BEGIN Provided data

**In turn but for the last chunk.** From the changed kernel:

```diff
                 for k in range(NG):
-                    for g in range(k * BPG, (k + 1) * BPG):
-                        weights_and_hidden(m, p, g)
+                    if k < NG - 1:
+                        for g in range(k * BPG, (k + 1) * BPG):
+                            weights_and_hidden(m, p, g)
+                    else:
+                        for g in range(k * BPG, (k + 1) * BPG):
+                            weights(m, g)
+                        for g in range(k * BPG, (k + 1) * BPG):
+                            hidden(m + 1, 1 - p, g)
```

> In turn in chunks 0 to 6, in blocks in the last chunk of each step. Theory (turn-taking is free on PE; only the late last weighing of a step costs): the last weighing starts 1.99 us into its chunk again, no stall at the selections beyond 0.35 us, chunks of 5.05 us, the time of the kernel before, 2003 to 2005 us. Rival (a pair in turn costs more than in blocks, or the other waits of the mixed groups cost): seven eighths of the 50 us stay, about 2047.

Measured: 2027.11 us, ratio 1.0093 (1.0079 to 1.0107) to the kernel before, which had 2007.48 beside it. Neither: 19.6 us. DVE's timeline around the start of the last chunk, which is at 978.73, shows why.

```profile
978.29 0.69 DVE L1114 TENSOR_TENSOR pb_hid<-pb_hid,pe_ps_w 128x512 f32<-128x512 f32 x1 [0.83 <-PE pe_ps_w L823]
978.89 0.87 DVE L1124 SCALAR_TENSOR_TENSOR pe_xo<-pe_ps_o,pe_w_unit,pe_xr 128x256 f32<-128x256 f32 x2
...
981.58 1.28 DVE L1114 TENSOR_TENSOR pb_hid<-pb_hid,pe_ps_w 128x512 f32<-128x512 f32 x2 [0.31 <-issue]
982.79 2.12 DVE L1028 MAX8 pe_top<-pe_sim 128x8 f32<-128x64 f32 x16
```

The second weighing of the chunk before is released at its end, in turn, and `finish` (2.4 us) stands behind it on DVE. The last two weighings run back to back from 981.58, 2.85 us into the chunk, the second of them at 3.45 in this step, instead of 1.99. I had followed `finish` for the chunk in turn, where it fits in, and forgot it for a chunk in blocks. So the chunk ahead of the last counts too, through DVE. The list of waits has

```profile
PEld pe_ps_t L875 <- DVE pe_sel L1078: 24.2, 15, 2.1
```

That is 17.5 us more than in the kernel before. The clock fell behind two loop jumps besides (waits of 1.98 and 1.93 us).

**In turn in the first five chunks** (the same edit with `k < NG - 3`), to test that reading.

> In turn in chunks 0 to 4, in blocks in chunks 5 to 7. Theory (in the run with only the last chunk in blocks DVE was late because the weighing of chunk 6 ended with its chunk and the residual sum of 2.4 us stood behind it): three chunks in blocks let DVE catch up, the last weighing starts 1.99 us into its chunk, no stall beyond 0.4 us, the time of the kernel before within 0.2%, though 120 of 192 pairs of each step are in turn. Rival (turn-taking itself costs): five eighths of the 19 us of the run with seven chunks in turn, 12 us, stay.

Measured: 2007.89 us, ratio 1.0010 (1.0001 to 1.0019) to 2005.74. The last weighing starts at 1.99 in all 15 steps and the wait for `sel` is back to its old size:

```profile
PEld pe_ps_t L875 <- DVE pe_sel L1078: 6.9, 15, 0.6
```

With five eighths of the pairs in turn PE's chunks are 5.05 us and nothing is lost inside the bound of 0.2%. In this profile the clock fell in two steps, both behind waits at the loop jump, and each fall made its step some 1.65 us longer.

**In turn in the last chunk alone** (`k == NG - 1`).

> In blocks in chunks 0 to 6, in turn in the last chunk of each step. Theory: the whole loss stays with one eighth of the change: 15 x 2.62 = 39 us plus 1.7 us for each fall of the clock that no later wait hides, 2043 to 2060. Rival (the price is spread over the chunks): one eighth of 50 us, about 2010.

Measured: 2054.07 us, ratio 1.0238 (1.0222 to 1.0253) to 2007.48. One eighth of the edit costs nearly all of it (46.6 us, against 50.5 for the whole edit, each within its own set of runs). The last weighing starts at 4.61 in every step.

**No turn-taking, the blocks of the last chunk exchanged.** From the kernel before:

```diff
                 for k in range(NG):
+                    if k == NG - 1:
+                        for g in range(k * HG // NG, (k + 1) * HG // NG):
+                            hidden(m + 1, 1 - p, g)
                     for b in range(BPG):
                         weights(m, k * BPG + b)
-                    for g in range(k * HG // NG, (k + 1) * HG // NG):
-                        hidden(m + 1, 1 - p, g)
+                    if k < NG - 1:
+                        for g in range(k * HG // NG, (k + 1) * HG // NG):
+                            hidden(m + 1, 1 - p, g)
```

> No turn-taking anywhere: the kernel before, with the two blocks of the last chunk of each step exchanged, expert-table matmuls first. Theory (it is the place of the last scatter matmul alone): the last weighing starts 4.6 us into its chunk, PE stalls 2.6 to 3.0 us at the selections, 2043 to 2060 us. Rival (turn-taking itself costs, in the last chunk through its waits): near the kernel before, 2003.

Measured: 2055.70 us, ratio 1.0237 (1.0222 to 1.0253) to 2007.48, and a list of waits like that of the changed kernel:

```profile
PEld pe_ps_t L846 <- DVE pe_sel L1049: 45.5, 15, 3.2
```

END Provided data
BEGIN Provided data

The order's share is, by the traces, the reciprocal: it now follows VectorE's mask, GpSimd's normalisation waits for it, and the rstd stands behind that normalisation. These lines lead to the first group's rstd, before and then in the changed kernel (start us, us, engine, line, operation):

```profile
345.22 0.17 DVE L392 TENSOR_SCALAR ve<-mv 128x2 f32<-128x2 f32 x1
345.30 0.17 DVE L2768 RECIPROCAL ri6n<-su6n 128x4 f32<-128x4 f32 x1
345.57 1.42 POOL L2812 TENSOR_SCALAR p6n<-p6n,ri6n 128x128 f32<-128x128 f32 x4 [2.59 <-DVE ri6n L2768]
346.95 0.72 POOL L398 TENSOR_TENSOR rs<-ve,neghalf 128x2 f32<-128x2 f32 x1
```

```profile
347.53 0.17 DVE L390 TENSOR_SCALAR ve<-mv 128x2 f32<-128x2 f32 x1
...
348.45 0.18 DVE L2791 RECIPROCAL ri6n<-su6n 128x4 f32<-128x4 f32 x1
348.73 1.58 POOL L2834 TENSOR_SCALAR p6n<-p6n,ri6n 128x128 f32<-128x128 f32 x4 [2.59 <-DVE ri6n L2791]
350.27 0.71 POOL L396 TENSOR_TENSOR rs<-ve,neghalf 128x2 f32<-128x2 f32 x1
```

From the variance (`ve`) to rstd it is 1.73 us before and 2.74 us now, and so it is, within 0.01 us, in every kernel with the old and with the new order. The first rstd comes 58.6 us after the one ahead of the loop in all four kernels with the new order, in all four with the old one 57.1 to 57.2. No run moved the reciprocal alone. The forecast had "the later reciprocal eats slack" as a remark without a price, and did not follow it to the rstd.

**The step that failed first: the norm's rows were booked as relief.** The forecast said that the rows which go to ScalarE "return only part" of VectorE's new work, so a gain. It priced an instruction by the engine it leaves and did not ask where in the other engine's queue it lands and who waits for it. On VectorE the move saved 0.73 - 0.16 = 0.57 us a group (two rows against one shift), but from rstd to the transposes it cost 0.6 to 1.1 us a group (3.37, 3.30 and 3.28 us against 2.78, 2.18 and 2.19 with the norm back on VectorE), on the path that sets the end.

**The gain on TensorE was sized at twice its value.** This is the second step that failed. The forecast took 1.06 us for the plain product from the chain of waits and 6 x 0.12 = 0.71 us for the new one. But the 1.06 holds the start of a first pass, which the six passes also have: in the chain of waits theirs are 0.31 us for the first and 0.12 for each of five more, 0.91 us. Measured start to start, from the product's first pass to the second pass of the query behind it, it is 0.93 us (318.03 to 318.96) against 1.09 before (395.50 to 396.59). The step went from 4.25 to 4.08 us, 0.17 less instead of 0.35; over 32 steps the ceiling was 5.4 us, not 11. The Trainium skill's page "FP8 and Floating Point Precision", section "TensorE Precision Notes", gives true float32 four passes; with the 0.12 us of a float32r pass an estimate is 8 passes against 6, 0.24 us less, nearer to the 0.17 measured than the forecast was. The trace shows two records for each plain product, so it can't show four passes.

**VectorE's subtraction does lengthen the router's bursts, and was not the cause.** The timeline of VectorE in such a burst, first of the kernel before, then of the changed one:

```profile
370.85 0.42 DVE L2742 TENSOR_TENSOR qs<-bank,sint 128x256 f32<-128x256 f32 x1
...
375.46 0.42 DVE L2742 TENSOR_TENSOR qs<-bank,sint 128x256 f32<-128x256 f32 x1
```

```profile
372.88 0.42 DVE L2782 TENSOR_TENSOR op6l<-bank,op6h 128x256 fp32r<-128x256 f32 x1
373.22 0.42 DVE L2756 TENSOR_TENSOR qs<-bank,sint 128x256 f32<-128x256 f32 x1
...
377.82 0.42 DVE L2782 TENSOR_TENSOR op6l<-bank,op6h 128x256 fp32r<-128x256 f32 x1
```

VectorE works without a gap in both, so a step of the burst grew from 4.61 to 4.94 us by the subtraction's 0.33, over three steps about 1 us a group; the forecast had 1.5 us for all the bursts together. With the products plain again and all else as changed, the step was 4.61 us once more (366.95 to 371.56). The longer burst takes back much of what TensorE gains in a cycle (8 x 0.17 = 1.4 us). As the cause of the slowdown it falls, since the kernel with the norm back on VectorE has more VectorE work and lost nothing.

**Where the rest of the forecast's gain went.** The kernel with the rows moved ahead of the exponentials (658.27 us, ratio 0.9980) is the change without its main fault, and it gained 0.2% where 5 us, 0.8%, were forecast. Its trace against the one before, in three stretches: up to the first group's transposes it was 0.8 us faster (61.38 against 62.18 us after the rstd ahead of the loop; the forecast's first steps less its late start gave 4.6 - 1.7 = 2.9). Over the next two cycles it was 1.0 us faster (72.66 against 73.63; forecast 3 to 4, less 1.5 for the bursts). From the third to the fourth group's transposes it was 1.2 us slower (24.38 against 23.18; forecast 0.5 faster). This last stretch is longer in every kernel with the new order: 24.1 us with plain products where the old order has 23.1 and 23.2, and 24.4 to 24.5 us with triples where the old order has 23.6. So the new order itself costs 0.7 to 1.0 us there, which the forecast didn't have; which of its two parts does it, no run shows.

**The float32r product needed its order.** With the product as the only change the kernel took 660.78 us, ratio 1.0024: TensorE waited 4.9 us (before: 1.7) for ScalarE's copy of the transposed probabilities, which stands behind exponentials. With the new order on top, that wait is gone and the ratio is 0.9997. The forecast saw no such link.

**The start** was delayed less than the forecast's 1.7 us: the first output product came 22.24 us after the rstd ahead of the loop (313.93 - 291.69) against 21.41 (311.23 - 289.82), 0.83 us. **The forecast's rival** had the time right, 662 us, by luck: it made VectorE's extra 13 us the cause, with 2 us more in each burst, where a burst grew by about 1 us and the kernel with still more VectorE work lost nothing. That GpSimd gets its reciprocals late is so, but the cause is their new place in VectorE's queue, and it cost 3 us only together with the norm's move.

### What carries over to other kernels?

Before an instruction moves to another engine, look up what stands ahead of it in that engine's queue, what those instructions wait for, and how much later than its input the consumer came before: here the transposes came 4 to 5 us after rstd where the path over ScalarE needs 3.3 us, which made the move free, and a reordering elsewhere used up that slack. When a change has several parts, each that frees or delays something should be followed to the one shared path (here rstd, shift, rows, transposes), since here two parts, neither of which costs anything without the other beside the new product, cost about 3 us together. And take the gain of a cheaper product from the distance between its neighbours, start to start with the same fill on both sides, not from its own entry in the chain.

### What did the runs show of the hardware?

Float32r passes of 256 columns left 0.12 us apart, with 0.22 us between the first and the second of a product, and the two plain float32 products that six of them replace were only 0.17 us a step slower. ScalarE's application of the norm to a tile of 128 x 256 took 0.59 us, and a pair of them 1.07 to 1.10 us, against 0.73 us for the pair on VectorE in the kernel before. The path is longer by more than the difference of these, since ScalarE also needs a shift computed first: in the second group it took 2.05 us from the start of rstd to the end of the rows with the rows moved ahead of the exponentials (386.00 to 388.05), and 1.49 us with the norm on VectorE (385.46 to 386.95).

END Provided data

Work item: Each line in the records that carries "every" must be copied out.

The completed task:
Measured: 2054.07 us, ratio 1.0238 (1.0222 to 1.0253) to 2007.48. One eighth of the edit costs nearly all of it (46.6 us, against 50.5 for the whole edit, each within its own set of runs). The last weighing starts at 4.61 in every step.
From the variance (`ve`) to rstd it is 1.73 us before and 2.74 us now, and so it is, within 0.01 us, in every kernel with the old and with the new order. The first rstd comes 58.6 us after the one ahead of the loop in all four kernels with the new order, in all four with the old one 57.1 to 57.2. No run moved the reciprocal alone. The forecast had "the later reciprocal eats slack" as a remark without a price, and did not follow it to the rstd.
**Where the rest of the forecast's gain went.** The kernel with the rows moved ahead of the exponentials (658.27 us, ratio 0.9980) is the change without its main fault, and it gained 0.2% where 5 us, 0.8%, were forecast. Its trace against the one before, in three stretches: up to the first group's transposes it was 0.8 us faster (61.38 against 62.18 us after the rstd ahead of the loop; the forecast's first steps less its late start gave 4.6 - 1.7 = 2.9). Over the next two cycles it was 1.0 us faster (72.66 against 73.63; forecast 3 to 4, less 1.5 for the bursts). From the third to the fourth group's transposes it was 1.2 us slower (24.38 against 23.18; forecast 0.5 faster). This last stretch is longer in every kernel with the new order: 24.1 us with plain products where the old order has 23.1 and 23.2, and 24.4 to 24.5 us with triples where the old order has 23.6. So the new order itself costs 0.7 to 1.0 us there, which the forecast didn't have; which of its two parts does it, no run shows.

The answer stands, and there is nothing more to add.